Int J Cardiol. 2010 Jun 11;141(3):e47-50. doi: 10.1016/j.ijcard.2008.11.153. Epub 2009 Jan 10.
A 1-day-old baby boy was referred from a local obstetric clinic due to feeble crying, tachypnea, and tachycardia. Two-dimensional echocardiography with Doppler and multidetector computer tomography showed mirror-image type D interrupted aortic arch, conotruncal ventricular septal defect, and patent ductus arteriosus. Emergency cardiac surgery by a biventricular Norwood procedure was performed to relieve his symptom and sign of congestive heart failure successfully. Thymus could not be seen by surgical exploration of the superior mediastinum. Serum C-terminal parathyroid hormone was decreased to less than the normal lower limit. Cytogenetic analysis and fluorescence in situ hybridization study of blood revealed a deletion in chromosome 22q11.2. To the best of our knowledge, mirror-image type D interrupted aortic arch has never been reported in patients with the del22q11.2 syndrome in the English literature. This unusual aortic arch anomaly may provide us a new perspective in the spectrum of cardiovascular malformations in the del22q11.2 syndrome and advocate 22q11.2 deletion as one of the genetic causes of some rare aortic arch anomalies and their correspondent mirror-images.

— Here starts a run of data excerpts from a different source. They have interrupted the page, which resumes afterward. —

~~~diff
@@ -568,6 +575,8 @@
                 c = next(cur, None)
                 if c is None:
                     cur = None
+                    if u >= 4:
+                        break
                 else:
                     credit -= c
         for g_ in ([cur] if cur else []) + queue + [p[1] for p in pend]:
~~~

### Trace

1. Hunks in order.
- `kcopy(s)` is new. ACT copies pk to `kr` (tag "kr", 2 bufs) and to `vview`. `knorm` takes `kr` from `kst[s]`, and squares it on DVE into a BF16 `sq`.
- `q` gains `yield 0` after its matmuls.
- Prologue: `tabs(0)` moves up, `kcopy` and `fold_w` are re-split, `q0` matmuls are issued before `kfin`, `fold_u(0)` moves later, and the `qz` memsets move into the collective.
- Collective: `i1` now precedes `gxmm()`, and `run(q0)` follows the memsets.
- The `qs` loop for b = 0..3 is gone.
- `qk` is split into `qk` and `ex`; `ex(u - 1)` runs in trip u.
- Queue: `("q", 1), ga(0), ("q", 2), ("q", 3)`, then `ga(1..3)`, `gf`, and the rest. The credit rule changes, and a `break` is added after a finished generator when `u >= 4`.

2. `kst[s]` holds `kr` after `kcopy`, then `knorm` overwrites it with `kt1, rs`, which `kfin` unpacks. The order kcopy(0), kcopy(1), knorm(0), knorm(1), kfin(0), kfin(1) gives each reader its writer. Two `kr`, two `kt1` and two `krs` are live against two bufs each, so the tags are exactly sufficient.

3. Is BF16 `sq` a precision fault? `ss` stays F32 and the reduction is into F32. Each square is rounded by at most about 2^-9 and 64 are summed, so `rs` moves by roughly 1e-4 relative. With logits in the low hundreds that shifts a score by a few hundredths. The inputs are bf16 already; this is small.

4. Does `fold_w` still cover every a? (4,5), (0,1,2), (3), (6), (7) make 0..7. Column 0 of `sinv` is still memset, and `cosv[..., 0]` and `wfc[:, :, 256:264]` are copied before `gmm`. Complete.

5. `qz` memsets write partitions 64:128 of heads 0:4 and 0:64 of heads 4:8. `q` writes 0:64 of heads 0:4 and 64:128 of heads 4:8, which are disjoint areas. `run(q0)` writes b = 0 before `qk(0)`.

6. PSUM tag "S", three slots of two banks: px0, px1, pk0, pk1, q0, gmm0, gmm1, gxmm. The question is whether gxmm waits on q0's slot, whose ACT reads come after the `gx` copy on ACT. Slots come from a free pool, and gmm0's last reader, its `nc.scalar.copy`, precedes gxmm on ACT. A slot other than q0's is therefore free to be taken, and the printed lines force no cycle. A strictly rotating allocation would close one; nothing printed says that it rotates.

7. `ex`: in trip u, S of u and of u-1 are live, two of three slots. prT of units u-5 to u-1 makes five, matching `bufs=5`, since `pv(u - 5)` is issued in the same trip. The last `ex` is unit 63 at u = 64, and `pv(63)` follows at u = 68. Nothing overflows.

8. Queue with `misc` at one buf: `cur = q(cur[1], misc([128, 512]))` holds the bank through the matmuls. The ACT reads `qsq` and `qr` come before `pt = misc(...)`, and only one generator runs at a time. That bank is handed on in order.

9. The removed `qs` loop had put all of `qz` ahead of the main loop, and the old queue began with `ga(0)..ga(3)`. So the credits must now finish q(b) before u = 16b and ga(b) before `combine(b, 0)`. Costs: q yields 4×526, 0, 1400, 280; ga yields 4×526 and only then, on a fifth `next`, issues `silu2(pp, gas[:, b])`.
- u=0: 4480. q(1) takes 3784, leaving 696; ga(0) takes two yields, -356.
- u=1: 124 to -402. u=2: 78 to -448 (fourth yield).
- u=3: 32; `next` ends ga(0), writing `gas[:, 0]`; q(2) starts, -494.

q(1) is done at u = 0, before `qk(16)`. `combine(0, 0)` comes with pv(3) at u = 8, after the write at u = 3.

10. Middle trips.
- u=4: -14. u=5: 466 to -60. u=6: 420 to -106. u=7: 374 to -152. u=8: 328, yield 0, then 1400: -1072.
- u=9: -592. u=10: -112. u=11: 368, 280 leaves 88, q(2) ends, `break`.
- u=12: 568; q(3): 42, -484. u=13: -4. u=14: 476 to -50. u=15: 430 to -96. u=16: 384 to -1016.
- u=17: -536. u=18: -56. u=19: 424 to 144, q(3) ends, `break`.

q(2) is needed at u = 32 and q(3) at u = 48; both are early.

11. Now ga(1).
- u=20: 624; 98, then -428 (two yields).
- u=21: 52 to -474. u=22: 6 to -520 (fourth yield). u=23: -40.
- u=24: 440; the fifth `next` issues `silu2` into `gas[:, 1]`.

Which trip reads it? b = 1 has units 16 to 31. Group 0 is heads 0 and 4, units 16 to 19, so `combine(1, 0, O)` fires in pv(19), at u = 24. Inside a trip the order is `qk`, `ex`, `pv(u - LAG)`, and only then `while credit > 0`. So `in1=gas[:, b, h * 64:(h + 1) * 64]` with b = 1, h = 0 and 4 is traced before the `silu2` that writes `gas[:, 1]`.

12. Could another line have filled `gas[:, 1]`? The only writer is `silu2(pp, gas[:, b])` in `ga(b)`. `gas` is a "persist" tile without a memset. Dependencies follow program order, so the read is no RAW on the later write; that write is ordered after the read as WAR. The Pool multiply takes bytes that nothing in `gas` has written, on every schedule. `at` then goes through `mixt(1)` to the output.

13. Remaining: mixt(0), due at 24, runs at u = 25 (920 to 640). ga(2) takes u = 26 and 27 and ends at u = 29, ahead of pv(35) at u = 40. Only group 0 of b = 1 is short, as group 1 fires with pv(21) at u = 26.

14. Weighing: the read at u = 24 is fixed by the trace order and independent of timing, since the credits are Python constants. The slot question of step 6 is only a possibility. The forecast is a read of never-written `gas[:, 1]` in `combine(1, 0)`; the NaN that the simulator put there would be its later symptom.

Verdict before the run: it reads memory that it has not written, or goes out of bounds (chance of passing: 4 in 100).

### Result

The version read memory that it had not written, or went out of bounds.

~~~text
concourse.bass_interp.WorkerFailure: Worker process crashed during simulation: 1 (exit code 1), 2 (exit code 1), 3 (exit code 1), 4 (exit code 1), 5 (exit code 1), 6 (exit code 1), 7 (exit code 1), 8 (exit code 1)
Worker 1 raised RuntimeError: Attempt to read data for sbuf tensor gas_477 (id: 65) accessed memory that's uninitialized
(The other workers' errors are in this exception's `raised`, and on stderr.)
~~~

一名 1 日龄男婴因哭声微弱、呼吸急促和心动过速,从当地产科诊所转来。二维超声心动图结合多普勒和多排计算机断层扫描显示镜像型 D 型主动脉弓中断、圆锥动脉干间隔缺损和动脉导管未闭。通过双心室 Norwood 手术进行紧急心脏手术,成功缓解充血性心力衰竭的症状和体征。通过对纵隔上部的手术探查,未能看到胸腺。血清 C 末端甲状旁腺激素降至低于正常值下限。血液的细胞遗传学分析和荧光原位杂交研究显示染色体 22q11.2 缺失。据我们所知,镜像型 D 型主动脉弓中断在英文文献中从未在 del22q11.2 综合征患者中报道过。这种不常见的主动脉弓异常可能为我们提供了一个新的视角,即 del22q11.2 综合征中心血管畸形的范围,并提倡 22q11.2 缺失是一些罕见的主动脉弓异常及其相应镜像的遗传原因之一。